Out of Place, Out of Print: On the Censorship of the First Queerness/Raciality Collection in Britain
by Johanna Rothe (Monthly Review, 15.10.09)

In their article "Gay Imperialism: Gender and Sexuality Discourse in the 'War on Terror'" (2008), Jin Haritaworn, Tamsila Tauqir and Esra Erdem critique white gay discourses in Germany and Britain that trade in Islamophobic constructions of a gay-friendly, sexually liberated 'West' and a homophobic, sexually oppressive 'Islam' as the West's Other. They argue that these constructions are validated in the politics of the 'war on terror' and the erosion of migrant citizenship, and that racism is "the vehicle that transports white gays and feminists into the mainstream" (p. 72). Their work extends a tradition of antiracist feminisms that analyse the complicities of feminist and sexual politics in colonialism, war, and other forms of state violence. Writing collaboratively as trans of color, queer Muslim, and migrant feminist scholars and organizers, Haritaworn, Tauqir and Erdem call for a different kind of sexual politics.
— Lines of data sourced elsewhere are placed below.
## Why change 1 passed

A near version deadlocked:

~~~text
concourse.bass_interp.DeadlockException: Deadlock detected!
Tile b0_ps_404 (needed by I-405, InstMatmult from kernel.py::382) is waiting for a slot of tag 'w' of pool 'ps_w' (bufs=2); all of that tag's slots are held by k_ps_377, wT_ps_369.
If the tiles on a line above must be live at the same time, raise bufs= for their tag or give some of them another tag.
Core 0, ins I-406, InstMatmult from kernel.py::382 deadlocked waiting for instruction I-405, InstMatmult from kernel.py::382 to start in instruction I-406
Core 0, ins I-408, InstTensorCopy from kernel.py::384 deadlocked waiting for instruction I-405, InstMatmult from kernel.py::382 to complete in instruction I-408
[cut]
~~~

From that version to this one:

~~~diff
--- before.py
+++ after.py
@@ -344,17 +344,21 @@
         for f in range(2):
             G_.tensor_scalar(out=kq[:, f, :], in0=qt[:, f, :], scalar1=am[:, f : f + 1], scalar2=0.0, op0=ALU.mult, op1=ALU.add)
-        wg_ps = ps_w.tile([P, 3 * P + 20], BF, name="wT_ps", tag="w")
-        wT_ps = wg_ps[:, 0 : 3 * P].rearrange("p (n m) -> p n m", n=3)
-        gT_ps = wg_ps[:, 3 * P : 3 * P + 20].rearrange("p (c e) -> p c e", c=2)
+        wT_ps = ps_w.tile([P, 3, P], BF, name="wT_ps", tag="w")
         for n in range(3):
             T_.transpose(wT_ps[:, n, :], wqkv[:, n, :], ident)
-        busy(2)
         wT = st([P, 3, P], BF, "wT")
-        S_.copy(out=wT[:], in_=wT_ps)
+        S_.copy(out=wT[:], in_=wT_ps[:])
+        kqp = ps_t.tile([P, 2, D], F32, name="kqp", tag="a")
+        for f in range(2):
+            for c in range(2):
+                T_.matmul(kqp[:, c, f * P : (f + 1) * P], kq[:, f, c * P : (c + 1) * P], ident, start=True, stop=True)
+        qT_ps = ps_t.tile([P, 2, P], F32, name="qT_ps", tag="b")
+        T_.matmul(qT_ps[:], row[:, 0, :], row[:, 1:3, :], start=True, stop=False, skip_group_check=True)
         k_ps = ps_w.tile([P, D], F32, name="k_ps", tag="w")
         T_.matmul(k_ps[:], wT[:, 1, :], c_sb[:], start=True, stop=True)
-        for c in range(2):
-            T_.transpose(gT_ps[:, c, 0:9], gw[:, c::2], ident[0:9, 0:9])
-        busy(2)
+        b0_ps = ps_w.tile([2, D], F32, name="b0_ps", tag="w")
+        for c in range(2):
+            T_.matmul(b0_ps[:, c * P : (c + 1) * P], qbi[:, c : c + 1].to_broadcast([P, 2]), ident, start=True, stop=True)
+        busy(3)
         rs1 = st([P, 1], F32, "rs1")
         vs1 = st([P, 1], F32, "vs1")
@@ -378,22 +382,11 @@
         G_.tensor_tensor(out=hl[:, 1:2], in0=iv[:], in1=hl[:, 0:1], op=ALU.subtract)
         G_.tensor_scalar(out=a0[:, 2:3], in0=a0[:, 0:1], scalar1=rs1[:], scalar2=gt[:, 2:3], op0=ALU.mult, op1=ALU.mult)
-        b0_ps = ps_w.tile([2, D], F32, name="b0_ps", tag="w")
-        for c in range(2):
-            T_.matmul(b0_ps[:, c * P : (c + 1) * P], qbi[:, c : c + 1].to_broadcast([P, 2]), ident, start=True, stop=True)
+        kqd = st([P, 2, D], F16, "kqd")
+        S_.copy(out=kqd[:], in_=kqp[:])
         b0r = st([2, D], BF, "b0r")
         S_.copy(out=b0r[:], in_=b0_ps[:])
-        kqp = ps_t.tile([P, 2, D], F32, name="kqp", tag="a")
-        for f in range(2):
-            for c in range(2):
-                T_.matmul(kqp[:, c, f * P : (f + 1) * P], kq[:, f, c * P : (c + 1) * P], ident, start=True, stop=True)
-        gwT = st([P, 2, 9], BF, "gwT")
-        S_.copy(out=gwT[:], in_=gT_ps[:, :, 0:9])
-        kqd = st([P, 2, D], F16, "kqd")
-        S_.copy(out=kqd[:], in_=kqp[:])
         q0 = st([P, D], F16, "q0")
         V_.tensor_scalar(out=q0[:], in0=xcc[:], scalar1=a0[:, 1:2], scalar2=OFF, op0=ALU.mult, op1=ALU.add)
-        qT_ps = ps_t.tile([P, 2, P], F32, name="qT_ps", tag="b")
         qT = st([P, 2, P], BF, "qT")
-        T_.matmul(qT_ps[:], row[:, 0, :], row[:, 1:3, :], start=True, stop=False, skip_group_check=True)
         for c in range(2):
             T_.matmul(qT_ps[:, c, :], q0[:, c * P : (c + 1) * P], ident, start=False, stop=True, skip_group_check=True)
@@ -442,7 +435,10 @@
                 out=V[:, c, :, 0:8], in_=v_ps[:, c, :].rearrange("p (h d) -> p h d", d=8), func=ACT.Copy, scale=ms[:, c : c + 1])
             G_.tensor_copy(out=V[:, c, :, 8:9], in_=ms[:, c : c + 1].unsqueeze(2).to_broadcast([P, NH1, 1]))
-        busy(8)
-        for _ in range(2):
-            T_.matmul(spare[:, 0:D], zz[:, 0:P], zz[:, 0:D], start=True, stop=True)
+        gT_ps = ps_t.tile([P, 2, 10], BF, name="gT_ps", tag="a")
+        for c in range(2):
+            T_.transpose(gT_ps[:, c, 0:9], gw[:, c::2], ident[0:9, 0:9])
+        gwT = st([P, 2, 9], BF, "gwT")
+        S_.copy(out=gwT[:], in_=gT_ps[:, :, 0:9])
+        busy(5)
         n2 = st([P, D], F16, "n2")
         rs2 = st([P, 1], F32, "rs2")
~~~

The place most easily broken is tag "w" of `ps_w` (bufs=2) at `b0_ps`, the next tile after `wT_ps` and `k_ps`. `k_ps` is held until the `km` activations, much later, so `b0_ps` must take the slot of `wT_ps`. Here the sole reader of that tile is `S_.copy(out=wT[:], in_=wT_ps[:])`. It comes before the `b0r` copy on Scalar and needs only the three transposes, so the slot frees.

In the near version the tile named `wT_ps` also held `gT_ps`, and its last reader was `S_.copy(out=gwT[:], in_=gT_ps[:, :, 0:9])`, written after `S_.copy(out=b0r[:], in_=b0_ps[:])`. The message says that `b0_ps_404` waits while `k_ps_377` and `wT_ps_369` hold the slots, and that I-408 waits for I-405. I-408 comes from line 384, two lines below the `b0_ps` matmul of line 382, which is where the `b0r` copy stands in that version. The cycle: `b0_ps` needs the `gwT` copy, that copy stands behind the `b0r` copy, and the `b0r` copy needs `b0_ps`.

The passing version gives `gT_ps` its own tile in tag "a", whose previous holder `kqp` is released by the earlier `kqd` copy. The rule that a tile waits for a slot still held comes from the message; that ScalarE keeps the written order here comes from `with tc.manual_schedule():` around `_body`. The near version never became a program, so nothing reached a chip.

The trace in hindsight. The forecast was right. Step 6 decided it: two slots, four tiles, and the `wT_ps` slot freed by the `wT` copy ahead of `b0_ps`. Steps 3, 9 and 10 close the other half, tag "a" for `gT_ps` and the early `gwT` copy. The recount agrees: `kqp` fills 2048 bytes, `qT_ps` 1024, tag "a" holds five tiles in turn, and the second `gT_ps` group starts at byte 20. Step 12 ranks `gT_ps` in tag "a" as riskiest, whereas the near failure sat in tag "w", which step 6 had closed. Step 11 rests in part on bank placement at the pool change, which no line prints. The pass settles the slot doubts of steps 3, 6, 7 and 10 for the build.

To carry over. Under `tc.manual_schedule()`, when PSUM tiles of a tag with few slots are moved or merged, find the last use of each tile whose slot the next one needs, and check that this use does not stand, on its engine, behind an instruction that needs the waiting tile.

This critique and call are now being suppressed.

On September 7 the publisher, Raw Nerve Books, issued a public apology to Peter Tatchell, a white gay leader in Britain, and his organization OutRage, who are criticized in "Gay Imperialism." Raw Nerve furthermore declared the collection in which the article appeared "out of print." The collection Out of Place: Interrogating Silences in Queerness/Raciality, edited by Adi Kuntsman and Esperanza Miyake, has been censored. On the publisher's website, where one could formerly order the book, one is now asked to read the publisher's statement of "apology and correction" instead.

The "apology and correction" are a show of force. In an authoritative voice, the statement denounces that the article contains "untruths," and it proclaims Tatchell "not Islamophobic" and not racist. It quotes brief phrases from "Gay Imperialism" and intersperses them with averments that it is "not" so, or that Tatchell has "never" done this.

"Mr Tatchell has never 'employed tactics of intimidation and aggressive divide and rule', nor has he 'attempted to discredit those who resist his patronage.' He does not 'sling mud onto Muslim communities'."

Some of the phrases of "Gay Imperialism" quoted in the "correction" use obviously metaphoric language ("sling mud"). Their simple negation -- without examination of the context from which their meaning derives -- is a farce.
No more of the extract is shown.